■ **Your assignment**:
Each line from the one containing "Verdict before the" through the end of the entries below should be transcribed exactly, and no other line.

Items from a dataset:
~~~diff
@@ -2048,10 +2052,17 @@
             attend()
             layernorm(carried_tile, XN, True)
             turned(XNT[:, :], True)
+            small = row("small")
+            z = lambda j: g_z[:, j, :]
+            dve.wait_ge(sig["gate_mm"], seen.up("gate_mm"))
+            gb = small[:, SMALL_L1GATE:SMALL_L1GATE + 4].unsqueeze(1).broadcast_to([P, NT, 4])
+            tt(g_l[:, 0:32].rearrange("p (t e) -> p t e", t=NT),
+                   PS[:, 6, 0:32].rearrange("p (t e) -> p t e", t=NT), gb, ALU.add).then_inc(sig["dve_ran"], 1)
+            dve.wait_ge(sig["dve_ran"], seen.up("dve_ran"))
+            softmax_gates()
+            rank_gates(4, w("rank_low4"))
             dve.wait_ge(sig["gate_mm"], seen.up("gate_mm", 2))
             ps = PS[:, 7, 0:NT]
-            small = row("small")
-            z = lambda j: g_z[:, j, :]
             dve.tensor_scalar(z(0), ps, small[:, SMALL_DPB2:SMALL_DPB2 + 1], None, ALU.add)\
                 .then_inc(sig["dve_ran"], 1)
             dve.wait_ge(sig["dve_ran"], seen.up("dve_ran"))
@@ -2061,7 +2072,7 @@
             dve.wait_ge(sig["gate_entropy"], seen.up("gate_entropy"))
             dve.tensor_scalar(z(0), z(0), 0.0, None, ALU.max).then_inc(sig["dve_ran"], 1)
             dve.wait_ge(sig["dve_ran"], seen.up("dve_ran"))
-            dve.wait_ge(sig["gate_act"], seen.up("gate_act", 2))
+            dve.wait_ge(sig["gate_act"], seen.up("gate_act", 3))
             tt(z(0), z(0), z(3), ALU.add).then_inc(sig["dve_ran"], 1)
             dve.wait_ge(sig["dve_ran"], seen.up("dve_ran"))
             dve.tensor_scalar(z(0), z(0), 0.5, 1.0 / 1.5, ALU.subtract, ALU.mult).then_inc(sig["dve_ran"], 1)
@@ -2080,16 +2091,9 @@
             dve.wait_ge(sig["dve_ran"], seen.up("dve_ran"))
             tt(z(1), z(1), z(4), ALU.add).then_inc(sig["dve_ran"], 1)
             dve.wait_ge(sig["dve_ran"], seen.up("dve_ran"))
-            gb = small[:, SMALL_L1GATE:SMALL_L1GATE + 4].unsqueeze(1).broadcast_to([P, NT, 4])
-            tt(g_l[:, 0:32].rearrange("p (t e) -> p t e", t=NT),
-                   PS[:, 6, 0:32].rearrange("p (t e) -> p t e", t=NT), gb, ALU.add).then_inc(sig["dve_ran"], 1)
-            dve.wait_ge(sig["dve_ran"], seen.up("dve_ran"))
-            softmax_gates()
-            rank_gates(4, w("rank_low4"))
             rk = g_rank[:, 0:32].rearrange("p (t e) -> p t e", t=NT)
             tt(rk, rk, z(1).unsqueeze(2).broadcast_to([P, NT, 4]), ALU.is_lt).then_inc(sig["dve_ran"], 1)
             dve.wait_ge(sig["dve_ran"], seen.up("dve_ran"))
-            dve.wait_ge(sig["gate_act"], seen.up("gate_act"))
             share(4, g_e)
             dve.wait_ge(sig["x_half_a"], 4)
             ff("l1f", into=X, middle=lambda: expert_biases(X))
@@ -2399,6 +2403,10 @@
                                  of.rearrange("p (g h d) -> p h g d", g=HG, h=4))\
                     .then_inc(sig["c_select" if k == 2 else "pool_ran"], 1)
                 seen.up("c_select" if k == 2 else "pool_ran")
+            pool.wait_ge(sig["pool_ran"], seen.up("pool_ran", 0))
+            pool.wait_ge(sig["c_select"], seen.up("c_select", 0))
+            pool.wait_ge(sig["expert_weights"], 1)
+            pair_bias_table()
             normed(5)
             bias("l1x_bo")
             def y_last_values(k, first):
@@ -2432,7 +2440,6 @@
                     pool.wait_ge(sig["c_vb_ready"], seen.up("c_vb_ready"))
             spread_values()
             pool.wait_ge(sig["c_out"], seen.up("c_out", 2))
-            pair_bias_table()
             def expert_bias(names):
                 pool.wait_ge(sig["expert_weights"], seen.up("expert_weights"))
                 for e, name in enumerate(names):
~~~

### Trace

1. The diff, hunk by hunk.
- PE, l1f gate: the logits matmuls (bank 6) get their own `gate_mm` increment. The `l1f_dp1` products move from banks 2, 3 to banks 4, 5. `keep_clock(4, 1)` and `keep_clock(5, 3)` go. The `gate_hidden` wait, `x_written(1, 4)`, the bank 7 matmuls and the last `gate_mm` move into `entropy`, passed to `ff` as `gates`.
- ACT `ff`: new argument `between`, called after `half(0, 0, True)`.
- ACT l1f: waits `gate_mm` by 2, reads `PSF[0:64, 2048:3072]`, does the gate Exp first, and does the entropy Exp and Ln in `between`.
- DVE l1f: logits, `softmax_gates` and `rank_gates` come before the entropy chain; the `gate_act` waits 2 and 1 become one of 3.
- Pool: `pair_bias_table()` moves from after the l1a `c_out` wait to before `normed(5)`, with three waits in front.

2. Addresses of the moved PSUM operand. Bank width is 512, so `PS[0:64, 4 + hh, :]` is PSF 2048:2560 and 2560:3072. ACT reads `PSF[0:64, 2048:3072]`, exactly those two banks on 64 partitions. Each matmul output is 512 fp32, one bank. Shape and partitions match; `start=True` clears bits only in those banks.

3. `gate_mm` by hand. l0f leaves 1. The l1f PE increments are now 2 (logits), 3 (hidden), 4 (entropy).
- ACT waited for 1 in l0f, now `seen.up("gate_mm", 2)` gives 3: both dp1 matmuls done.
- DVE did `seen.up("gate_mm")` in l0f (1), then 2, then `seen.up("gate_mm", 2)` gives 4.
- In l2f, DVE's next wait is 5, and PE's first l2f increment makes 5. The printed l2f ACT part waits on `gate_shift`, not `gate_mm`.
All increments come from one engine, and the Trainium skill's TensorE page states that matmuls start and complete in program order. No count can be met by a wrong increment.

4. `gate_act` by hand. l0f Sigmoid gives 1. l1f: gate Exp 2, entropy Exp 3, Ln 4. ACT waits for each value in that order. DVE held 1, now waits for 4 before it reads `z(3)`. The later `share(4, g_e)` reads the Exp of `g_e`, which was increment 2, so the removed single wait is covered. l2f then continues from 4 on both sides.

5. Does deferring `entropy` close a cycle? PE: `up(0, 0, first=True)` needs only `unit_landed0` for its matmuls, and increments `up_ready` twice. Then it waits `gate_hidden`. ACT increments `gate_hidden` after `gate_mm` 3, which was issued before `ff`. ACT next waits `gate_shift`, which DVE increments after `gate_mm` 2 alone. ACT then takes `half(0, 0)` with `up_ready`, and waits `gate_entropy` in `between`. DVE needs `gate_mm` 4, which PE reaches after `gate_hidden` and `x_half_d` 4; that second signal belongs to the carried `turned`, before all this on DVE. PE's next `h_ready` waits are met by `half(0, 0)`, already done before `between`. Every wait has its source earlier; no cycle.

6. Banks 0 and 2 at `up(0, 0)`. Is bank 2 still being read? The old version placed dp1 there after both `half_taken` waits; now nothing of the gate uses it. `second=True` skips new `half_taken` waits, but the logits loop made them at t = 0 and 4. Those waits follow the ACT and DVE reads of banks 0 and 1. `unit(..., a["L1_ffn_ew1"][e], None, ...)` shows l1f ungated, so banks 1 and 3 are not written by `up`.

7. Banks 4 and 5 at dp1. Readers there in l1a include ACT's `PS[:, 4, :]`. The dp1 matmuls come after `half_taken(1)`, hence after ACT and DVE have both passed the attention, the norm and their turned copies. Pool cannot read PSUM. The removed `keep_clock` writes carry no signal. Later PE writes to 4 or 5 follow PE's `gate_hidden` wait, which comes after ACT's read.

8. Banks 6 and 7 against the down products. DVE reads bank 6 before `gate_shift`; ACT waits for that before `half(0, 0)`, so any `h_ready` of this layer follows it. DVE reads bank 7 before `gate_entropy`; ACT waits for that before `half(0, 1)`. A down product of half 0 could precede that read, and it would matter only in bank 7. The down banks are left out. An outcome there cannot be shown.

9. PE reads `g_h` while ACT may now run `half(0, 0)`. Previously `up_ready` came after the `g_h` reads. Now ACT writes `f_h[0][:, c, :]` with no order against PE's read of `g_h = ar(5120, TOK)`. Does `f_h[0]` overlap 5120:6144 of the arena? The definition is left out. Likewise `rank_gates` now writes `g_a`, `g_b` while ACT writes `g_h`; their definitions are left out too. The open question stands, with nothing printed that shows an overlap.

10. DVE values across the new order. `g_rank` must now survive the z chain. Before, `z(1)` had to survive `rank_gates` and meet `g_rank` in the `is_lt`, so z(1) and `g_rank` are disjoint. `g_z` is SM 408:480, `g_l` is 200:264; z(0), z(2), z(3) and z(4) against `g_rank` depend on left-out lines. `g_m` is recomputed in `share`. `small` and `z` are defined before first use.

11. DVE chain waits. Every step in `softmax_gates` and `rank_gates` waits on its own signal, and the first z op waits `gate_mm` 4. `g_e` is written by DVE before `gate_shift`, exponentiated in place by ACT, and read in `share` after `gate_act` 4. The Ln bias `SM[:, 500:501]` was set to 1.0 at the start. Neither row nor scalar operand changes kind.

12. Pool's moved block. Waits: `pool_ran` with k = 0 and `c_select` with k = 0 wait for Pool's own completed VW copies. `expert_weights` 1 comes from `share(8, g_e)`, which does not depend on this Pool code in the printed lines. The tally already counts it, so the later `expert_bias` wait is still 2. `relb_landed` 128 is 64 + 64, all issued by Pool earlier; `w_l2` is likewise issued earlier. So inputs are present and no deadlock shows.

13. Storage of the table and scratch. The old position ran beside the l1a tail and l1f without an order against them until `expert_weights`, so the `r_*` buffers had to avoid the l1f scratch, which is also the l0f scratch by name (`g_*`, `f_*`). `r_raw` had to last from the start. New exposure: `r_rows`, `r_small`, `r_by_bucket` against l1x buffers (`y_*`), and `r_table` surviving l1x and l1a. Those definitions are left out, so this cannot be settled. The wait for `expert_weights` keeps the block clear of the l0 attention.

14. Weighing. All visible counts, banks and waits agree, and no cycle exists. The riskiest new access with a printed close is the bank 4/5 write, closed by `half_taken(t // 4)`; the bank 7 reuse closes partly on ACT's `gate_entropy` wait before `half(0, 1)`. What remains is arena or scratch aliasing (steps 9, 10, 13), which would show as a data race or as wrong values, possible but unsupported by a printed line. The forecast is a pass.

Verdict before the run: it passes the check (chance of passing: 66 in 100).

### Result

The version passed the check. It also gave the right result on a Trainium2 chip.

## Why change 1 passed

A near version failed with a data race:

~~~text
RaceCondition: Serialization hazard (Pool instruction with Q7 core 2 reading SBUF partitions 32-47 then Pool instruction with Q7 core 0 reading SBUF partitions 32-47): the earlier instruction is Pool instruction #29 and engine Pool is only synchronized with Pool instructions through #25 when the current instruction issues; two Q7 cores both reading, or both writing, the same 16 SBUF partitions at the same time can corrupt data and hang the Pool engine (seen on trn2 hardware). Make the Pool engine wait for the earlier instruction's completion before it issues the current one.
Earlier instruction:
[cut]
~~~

■ **Exercise output**:
Verdict before the run: it passes the check (chance of passing: 66 in 100).

### Result

The version passed the check. It also gave the right result on a Trainium2 chip.

## Why change 1 passed

A near version failed with a data race:

~~~text
RaceCondition: Serialization hazard (Pool instruction with Q7 core 2 reading SBUF partitions 32-47 then Pool instruction with Q7 core 0 reading SBUF partitions 32-47): the earlier instruction is Pool instruction #29 and engine Pool is only synchronized with Pool instructions through #25 when the current instruction issues; two Q7 cores both reading, or both writing, the same 16 SBUF partitions at the same time can corrupt data and hang the Pool engine (seen on trn2 hardware). Make the Pool engine wait for the earlier instruction's completion before it issues the current one.
Earlier instruction:
[cut]
~~~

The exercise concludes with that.